転職1年目のボーナスは、求人票の「賞与年2回」だけでは、支給の有無も金額も分かりません。入社日と会社の算定期間、支給対象になる条件を照合する必要があります。まず採用担当者へ、予定する入社日で最初の賞与がどう扱われるか確認しましょう。この記事では、住宅ローンや教育費を賞与で払う家庭が、提示年収と初年度に入るお金を混同せず、内定承諾前に家計を点検する手順を整理します。
公式情報の確認日:2026年9月9日。家計への反映方法は編集部の提案であり、支給額や手取り額を保証するものではありません。
最初の賞与は、会社のルールと入社日で変わる
dodaの解説では、転職1年目の賞与は、会社の賞与規定と入社時期によって異なります。算定期間のすべてに在籍していない場合や試用期間の扱いによって、無支給・一部支給などの違いが生じることがあります。
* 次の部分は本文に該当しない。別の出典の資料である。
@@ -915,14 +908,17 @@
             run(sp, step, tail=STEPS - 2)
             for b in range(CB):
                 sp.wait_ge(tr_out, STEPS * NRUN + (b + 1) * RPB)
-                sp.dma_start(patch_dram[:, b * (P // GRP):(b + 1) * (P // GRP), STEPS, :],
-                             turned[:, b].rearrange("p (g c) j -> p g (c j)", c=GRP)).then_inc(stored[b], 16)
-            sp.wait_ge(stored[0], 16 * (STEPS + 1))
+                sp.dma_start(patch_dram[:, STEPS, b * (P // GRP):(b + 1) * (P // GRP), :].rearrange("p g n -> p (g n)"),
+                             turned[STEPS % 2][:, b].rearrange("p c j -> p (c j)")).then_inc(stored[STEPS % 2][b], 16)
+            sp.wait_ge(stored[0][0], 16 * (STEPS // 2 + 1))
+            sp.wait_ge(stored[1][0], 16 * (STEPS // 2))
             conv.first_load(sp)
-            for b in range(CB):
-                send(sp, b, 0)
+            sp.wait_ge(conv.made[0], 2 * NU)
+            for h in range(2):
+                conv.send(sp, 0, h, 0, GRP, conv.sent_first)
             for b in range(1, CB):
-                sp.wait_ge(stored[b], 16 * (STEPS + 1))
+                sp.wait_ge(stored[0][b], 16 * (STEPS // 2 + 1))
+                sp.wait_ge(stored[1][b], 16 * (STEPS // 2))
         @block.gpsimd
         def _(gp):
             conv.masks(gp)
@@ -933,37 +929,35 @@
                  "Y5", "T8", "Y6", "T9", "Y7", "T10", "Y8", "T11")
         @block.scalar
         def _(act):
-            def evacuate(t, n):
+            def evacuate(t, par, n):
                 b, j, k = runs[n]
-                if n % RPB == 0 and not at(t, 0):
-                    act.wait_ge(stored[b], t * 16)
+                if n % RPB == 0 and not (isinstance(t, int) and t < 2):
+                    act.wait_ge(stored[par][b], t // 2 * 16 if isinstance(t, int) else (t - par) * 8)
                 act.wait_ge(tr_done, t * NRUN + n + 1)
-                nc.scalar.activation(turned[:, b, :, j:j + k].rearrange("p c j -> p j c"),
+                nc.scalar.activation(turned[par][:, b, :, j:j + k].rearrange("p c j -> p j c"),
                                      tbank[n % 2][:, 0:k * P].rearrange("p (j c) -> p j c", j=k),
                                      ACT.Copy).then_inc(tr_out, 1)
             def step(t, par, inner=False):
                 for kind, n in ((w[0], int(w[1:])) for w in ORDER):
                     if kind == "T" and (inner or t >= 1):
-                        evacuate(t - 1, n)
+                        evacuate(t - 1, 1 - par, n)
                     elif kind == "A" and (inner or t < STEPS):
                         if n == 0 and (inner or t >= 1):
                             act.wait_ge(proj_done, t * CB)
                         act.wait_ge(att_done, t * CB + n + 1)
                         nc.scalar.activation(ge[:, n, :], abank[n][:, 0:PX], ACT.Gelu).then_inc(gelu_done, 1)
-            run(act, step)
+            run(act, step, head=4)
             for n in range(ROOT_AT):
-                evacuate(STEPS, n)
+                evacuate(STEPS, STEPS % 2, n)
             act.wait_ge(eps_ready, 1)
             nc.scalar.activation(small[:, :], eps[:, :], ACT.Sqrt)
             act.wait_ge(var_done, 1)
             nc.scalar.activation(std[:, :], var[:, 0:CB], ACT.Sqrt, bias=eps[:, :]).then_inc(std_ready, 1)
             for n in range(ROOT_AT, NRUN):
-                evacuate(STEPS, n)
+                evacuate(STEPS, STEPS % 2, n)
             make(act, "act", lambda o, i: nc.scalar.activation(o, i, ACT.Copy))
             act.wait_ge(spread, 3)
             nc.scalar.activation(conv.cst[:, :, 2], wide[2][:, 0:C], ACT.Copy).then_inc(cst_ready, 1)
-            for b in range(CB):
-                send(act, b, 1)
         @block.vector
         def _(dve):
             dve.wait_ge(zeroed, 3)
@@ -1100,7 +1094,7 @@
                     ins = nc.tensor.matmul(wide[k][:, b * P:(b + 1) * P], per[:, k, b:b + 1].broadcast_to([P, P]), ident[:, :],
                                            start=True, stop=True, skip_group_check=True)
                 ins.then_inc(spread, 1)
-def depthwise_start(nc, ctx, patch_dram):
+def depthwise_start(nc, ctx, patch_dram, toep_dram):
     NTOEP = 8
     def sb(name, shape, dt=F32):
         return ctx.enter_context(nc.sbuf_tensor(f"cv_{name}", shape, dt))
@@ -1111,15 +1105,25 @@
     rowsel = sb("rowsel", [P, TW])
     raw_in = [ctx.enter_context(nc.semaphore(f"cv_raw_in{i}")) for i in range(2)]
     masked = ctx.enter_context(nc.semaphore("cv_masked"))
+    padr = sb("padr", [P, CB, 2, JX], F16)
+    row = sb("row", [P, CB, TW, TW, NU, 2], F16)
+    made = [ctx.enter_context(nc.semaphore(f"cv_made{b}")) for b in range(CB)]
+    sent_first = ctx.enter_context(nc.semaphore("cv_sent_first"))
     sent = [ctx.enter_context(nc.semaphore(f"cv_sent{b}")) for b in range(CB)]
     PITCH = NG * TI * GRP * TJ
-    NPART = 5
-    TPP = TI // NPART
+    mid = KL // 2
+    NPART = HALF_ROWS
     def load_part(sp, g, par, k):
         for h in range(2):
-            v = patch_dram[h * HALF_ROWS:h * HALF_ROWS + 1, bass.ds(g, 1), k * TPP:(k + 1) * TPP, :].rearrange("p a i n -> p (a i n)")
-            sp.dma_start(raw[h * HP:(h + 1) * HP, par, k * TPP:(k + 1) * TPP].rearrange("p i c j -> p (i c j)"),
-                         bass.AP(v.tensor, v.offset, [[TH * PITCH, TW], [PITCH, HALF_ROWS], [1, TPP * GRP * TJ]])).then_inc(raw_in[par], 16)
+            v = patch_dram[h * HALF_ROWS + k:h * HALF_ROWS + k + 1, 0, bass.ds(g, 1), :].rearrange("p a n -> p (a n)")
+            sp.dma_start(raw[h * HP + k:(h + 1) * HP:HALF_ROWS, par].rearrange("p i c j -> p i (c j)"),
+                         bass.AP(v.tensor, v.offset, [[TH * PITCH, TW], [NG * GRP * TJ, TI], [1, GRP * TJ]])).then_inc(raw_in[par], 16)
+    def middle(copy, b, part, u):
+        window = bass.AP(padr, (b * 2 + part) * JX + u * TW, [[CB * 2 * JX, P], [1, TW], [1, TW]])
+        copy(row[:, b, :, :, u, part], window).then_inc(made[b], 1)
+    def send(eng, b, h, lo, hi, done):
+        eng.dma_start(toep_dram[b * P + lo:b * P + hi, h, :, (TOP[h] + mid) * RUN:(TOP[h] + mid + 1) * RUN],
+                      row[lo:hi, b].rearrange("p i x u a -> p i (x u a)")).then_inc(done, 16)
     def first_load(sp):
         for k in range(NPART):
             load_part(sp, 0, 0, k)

出典:doda「転職1年目でもボーナスはもらえる?」(確認日:2026年9月9日)。
他社の「夏は出なかった」「冬は満額だった」という話を、そのまま自分の予定へ当てはめないでください。会社名が同じでも、入社日や適用される制度をそろえて確認する必要があります。
内定承諾前にそろえる5つの情報
- 最初の支給時期:いつの支給から対象になる予定か。
- 算定期間:どの期間の勤務や評価に対して支給するのか。
- 在籍などの条件:支給日や基準日の在籍要件、入社直後の扱いはどうなっているか。
- 金額の基礎:基本給、固定額、評価、業績など、どの項目で決まるのか。
- 初年度の例外:在籍期間に応じた減額、試用期間、寸志などの扱いがあるか。
例えば「給与の何か月分」という回答なら、何を給与として計算するのかまで確認します。dodaも、基本給を指す場合と総支給額を指す場合の違いに注意を促しています。分からない額を、月給全体に掛けて確定収入にしないようにしましょう。
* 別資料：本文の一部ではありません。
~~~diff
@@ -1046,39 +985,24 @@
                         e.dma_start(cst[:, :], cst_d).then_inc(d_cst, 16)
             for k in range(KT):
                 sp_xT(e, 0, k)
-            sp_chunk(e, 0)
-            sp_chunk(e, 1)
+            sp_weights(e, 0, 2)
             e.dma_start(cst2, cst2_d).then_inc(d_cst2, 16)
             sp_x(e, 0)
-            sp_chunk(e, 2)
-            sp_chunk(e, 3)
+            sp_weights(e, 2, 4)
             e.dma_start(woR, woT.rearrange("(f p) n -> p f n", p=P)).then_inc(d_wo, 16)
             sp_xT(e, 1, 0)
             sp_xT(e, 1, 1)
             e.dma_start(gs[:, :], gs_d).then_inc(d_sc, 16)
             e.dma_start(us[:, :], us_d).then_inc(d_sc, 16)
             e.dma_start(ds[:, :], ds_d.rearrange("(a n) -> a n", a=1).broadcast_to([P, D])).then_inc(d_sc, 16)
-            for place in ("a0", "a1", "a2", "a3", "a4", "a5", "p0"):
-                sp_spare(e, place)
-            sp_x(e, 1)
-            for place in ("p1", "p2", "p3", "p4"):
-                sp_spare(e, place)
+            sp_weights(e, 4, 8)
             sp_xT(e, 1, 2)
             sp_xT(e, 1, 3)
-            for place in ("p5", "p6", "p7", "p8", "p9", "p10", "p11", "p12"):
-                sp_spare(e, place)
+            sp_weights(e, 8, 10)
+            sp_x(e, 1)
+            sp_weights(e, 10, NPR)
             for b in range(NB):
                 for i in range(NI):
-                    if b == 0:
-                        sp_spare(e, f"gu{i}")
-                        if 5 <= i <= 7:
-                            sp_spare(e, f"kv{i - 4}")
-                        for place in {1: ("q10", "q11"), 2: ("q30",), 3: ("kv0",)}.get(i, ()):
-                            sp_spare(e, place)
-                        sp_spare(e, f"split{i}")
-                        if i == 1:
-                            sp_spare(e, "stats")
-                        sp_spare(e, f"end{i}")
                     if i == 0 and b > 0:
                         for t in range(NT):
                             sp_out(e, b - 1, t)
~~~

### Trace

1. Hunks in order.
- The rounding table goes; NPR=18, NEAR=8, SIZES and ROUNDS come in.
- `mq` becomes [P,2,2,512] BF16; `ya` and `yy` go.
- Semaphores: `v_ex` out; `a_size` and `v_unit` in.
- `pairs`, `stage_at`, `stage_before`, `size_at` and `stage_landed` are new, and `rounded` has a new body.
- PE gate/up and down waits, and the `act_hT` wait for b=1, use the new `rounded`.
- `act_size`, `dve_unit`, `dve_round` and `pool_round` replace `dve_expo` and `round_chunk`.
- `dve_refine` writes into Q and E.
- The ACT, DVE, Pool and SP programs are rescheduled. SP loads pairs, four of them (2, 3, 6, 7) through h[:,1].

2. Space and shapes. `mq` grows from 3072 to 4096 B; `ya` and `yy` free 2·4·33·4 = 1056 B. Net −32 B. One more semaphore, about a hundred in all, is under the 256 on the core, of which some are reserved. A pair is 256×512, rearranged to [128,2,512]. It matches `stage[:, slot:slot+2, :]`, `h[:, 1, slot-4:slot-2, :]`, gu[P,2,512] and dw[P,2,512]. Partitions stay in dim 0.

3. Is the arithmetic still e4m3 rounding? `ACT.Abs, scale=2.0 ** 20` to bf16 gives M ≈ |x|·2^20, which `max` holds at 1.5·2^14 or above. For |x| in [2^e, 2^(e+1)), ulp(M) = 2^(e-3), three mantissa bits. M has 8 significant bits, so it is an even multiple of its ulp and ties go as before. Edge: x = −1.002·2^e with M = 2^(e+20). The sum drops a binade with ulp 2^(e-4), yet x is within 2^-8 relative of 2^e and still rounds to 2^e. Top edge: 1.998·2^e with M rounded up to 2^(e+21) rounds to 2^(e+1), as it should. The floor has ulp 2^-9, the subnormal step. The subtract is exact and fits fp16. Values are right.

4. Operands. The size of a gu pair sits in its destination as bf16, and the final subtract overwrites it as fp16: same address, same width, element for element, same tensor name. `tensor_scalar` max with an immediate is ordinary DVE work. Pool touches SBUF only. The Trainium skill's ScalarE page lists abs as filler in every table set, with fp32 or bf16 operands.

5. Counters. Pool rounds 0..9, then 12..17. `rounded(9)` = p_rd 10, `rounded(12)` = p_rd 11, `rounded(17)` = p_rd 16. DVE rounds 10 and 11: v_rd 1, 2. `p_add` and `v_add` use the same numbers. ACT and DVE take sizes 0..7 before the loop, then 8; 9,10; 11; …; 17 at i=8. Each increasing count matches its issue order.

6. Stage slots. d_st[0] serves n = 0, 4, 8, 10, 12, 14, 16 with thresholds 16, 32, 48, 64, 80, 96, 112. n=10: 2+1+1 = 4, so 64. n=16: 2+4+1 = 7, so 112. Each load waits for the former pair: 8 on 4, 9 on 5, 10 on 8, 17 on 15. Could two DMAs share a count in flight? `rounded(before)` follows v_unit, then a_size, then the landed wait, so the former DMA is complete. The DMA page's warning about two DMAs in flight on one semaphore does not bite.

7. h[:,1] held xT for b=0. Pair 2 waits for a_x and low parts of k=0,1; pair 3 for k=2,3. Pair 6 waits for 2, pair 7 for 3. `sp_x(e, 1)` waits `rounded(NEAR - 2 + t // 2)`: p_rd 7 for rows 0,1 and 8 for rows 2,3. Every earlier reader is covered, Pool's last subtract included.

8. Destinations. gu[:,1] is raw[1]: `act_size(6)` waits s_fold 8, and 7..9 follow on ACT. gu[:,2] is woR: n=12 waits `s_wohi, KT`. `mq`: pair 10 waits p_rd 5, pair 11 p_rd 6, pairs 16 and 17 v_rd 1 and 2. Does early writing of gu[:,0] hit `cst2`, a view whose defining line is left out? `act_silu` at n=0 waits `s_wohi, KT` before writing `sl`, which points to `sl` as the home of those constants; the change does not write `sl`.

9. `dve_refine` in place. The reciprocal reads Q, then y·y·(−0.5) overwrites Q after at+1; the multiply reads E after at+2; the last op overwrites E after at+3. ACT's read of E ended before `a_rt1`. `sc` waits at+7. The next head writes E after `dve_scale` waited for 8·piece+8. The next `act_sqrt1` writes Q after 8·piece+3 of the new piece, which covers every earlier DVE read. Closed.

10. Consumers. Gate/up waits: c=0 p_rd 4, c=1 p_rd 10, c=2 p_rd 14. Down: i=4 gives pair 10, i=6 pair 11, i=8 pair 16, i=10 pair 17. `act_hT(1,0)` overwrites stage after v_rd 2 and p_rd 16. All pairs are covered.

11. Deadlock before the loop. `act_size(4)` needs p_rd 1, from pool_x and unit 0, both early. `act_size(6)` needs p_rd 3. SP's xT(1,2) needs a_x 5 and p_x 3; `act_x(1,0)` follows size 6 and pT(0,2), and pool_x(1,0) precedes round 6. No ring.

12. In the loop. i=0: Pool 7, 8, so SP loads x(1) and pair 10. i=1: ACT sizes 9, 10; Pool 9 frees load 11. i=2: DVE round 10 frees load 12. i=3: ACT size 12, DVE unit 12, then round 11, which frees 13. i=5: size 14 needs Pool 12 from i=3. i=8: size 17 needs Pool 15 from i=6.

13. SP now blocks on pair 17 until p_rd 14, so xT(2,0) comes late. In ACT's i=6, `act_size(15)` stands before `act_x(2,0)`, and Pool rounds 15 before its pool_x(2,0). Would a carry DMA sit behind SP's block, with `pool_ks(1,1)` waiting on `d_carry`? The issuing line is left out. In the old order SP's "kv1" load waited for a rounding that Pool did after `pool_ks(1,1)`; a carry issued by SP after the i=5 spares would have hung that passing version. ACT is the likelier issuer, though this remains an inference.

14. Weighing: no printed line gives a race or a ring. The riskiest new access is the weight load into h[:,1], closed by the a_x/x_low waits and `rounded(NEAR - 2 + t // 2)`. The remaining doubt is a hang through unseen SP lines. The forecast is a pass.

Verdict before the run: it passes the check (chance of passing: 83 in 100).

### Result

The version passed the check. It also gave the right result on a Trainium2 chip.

試用期間の条件がまだそろっていない人は、試用期間の給与・手当・雇用形態の確認も一緒に行うと、質問をまとめられます。
「提示年収」と「最初の12か月」を分ける
編集部では、求人や内定書面の想定年収とは別に、入社後12か月の月別メモを作ることを勧めます。年収の比較と、支払日にお金が足りるかの確認は別の作業です。
- 給与:初回支給日と、日割りなどの扱いを確認する。
- 賞与:支給の有無と時期が確認できたものを記載する。金額未定なら「未定」と残す。
- 支出:住宅ローンの賞与払い、学費、保険、家電更新など予定の大きな支払いを記載する。
- 不足への備え:賞与を見込まない場合の不足額を試算し、支払先への相談や家計調整の必要を確認する。
「未定」は「支給ゼロと決まった」という意味ではありません。家計の安全側の試算でだけ、まだ確定していない賞与をあてにしないようにします。支給が確認できたら、別の見通しとして更新してください。
給与の入金間隔は、転職後の最初の給料日の確認手順へ。毎月の支出も含めた点検には、年収ダウンを想定した家計の見直しを使えます。
前職の賞与だけを見て入社日を決めない
リクルートエージェントは、現職の賞与規程だけでなく、転職先で最初の賞与の対象になる時期も確認するよう案内しています。支給条件は企業ごとに異なるため、「受け取ってすぐ辞めるのが得」と一律には決められません。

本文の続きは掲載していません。